SNAKEMAKE – WORKFLOW MANAGAMENT SYSTEM

Analyzing large amounts of data often requires constant, specific tasks and scripts. Therefore, the possibilities offered by workflow management systems are invaluable in the implementation of bioinformatics work. This article describes how the Snakemake system works.

What are workflow management systems?

Workflow management systems allow you to automate processes as well as create repeatable and scalable data analyzes. They provide the perfect infrastructure to configure, control performance, and monitor a defined task sequence. With their help, we can create ready-made rule schemes, which will make it easier for us to start selected processes at any time.

Snakemake – is it worth it?

An example of a workflow management system that is often used in bioinformatics departments is Snakemake. It is distinguished primarily by:

  • intuitive use based on rules and dependencies between them (input/output),
  • readable code, based on the Python scripting language,
  • support for parallel computing on multiple servers (SLURM, Kubernetes) and computing in the cloud (Google Cloud Computing),
  • integration with the Conda work environment (the ability to declare dependencies for the rule execution environment),
  • active development (developer support).

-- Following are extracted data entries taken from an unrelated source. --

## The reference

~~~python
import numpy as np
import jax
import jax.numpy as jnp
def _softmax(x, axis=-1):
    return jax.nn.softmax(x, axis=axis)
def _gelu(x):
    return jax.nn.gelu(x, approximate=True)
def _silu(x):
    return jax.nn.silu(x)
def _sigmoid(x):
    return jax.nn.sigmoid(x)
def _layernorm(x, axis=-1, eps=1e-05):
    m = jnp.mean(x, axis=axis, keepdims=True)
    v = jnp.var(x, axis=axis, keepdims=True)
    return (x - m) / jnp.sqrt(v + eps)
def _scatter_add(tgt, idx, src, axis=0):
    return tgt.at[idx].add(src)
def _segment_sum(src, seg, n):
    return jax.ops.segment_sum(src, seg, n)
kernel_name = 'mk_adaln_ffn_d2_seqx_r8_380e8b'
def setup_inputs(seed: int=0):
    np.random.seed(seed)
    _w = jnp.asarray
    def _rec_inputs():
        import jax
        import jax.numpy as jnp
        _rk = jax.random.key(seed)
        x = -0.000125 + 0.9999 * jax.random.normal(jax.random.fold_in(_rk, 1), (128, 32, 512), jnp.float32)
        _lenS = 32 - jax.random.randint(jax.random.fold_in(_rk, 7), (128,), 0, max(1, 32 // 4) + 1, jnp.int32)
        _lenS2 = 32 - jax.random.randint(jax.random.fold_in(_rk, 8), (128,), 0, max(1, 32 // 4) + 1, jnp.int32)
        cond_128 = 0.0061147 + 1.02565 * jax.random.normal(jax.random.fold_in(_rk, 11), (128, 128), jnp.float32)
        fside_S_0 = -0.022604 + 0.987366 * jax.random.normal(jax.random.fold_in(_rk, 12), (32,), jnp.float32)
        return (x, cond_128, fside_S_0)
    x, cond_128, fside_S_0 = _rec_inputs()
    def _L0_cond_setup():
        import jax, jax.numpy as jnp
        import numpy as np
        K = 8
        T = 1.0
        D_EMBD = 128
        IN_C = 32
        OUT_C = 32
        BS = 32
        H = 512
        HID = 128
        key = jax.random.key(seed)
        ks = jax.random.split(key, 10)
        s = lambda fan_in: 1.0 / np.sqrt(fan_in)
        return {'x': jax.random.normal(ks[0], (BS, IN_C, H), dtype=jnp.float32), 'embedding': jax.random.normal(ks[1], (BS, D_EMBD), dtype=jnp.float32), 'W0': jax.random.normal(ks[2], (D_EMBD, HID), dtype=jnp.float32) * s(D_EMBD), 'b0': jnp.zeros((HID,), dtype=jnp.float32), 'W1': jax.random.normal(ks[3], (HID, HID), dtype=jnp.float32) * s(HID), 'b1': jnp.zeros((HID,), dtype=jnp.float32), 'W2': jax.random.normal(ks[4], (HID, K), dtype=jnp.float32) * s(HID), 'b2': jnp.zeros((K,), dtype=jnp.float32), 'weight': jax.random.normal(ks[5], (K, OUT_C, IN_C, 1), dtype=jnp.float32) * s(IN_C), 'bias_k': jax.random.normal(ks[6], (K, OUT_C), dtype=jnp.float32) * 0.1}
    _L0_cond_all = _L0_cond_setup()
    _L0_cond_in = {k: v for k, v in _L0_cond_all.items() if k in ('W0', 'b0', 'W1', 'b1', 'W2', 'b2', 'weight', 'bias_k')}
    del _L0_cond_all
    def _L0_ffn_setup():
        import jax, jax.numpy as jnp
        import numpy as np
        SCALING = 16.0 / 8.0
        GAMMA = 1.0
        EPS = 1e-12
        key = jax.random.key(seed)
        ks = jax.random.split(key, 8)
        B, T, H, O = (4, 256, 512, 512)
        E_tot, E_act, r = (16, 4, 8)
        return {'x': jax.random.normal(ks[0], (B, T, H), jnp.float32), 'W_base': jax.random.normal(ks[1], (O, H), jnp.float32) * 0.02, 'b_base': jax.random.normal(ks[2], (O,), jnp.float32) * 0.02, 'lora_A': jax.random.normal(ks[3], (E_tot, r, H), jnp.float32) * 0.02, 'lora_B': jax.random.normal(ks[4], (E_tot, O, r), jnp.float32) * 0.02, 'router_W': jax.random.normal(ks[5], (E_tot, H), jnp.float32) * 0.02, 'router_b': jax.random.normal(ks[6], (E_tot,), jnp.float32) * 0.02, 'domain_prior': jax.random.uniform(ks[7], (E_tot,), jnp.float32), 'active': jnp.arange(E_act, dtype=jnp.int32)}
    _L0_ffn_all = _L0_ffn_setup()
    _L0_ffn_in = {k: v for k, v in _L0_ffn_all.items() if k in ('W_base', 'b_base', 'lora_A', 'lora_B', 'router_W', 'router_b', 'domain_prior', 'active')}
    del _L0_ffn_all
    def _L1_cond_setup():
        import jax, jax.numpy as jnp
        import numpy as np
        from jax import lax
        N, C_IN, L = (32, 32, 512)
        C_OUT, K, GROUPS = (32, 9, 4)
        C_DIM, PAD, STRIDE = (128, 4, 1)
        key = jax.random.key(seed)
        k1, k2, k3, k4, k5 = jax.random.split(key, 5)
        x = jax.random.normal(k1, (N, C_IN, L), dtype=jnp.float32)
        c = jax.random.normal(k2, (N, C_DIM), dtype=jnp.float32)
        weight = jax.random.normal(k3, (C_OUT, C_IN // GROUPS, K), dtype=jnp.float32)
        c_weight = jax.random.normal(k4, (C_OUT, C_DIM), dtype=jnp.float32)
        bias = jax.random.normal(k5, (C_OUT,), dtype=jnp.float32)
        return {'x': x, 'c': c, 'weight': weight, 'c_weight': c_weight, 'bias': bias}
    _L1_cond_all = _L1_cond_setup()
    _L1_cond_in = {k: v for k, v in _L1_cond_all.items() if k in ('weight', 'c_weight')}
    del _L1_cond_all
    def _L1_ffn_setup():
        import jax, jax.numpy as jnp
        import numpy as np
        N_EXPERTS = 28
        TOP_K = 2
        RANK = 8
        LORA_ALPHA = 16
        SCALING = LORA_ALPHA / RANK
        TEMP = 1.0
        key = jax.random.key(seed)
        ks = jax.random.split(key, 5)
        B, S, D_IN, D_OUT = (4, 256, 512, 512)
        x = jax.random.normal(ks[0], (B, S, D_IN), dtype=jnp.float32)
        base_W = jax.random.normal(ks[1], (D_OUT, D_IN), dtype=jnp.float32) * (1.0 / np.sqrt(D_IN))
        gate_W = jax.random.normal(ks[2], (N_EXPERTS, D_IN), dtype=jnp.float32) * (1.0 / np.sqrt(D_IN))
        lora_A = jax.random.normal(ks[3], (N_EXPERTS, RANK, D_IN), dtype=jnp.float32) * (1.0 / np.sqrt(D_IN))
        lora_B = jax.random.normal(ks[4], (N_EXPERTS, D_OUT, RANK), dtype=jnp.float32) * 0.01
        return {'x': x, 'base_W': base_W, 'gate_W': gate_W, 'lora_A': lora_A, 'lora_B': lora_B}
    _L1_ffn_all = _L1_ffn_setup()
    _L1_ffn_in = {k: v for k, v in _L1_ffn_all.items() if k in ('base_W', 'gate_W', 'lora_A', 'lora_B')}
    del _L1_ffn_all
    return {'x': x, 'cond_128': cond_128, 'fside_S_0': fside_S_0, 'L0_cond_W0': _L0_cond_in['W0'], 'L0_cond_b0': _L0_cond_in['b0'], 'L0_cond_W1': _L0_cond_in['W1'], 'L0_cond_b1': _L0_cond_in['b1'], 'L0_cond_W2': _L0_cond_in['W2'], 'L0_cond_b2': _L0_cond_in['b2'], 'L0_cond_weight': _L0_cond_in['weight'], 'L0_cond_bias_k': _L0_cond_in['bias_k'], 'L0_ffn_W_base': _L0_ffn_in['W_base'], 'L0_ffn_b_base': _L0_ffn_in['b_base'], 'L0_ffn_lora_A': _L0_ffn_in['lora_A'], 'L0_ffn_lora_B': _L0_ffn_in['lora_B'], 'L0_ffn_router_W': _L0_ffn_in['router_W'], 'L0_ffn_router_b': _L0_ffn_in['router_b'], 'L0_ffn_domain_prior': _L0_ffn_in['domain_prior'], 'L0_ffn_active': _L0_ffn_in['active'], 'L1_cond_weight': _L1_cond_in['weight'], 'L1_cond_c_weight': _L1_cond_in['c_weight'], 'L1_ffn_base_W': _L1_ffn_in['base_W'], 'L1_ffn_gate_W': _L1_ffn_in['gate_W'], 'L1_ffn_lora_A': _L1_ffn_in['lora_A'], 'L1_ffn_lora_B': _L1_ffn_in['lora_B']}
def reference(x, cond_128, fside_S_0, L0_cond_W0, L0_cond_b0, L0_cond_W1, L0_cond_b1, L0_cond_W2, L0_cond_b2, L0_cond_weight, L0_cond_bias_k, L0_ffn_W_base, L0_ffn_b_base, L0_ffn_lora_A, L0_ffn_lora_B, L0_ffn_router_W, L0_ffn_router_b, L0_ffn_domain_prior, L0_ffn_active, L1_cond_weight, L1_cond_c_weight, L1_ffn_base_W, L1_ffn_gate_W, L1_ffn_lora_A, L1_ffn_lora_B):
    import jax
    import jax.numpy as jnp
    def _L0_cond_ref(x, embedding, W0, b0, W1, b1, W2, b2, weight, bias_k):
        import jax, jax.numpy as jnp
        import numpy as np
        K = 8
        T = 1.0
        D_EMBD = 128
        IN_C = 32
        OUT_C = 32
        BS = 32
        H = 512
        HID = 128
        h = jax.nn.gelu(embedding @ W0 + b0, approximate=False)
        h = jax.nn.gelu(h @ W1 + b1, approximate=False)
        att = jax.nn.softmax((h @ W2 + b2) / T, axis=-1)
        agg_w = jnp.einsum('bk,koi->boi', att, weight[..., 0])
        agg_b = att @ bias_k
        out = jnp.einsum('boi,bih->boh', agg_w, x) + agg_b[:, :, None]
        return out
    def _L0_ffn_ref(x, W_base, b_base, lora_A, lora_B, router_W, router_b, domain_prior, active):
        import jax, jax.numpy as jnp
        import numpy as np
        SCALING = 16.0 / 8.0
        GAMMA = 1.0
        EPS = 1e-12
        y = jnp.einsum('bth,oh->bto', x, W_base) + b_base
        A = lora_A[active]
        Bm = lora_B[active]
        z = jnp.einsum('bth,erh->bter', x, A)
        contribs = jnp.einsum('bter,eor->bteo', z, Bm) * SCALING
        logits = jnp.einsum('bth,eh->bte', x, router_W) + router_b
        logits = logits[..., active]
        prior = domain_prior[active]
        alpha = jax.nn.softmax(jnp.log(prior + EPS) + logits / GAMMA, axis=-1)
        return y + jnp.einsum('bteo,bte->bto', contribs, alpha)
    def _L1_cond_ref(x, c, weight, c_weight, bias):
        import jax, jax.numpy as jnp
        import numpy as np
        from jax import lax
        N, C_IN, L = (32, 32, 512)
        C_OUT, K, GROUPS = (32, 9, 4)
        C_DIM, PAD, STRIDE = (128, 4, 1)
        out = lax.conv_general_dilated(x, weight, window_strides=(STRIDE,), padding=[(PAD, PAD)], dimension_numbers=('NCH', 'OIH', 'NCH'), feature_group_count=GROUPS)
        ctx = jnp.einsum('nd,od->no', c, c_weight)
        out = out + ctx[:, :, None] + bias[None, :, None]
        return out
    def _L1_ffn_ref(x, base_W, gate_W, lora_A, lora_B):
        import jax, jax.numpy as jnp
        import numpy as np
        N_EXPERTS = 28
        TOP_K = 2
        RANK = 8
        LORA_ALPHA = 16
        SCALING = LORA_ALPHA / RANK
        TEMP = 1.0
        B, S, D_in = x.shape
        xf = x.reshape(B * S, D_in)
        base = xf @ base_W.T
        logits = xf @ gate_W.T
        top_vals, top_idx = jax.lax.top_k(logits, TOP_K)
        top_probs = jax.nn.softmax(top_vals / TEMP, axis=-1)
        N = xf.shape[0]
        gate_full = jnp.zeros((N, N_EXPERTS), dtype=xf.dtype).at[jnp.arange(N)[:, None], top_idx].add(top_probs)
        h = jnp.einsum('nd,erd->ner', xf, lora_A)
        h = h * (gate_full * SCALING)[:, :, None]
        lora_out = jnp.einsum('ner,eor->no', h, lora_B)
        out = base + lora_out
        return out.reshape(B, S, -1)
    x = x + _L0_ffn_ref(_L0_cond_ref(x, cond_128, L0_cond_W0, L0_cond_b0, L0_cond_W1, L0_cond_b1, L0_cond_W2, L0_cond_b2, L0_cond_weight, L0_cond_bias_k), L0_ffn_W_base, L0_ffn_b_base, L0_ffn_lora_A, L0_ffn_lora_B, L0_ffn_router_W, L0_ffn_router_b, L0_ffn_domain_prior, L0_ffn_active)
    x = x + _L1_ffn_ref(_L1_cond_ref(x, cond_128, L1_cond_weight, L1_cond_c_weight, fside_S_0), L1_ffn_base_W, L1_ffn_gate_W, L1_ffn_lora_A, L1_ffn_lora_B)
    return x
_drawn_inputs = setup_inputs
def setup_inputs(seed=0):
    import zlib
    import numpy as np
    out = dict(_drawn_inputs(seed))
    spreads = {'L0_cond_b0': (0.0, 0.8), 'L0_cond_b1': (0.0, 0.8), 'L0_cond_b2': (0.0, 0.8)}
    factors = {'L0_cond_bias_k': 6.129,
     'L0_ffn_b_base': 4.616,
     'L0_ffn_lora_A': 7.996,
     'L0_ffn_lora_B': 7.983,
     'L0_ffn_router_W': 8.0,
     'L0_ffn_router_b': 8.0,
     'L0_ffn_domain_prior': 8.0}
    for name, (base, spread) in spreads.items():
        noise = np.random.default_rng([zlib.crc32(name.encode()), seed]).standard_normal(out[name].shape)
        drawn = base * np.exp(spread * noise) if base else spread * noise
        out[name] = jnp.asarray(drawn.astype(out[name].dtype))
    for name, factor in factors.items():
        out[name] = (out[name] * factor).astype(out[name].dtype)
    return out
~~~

How does the Snakemake workflow management system work?

Everything is based on the rules that describe what should be done to create specific output files by carrying out specific actions.

An example of a simple rule:

rule example:

input:

infile = “input_ {custom} .tsv”

output:

outfile = “output_ {custom} .tsv”

shell: “” “

cat “{input.infile}” | process.sh> “{output.outfile}”

“” “

Invoking such a rule is done by specifying the target file, in this case:

snakemake output_genXone.tsv -n

Snakemake will check if any of the available rules match the selected target file. In our example rule “example”, in the name of the input and output files, the so-called wildcards appeared through curly brackets. This procedure allows you to assign under the wildcards variable, in this case, called “custom”, any string that appears between “input _” / “output_” and “.tsv”. In the above example call for this rule, the text “genXone” was assigned to the wildcards “custom” variable.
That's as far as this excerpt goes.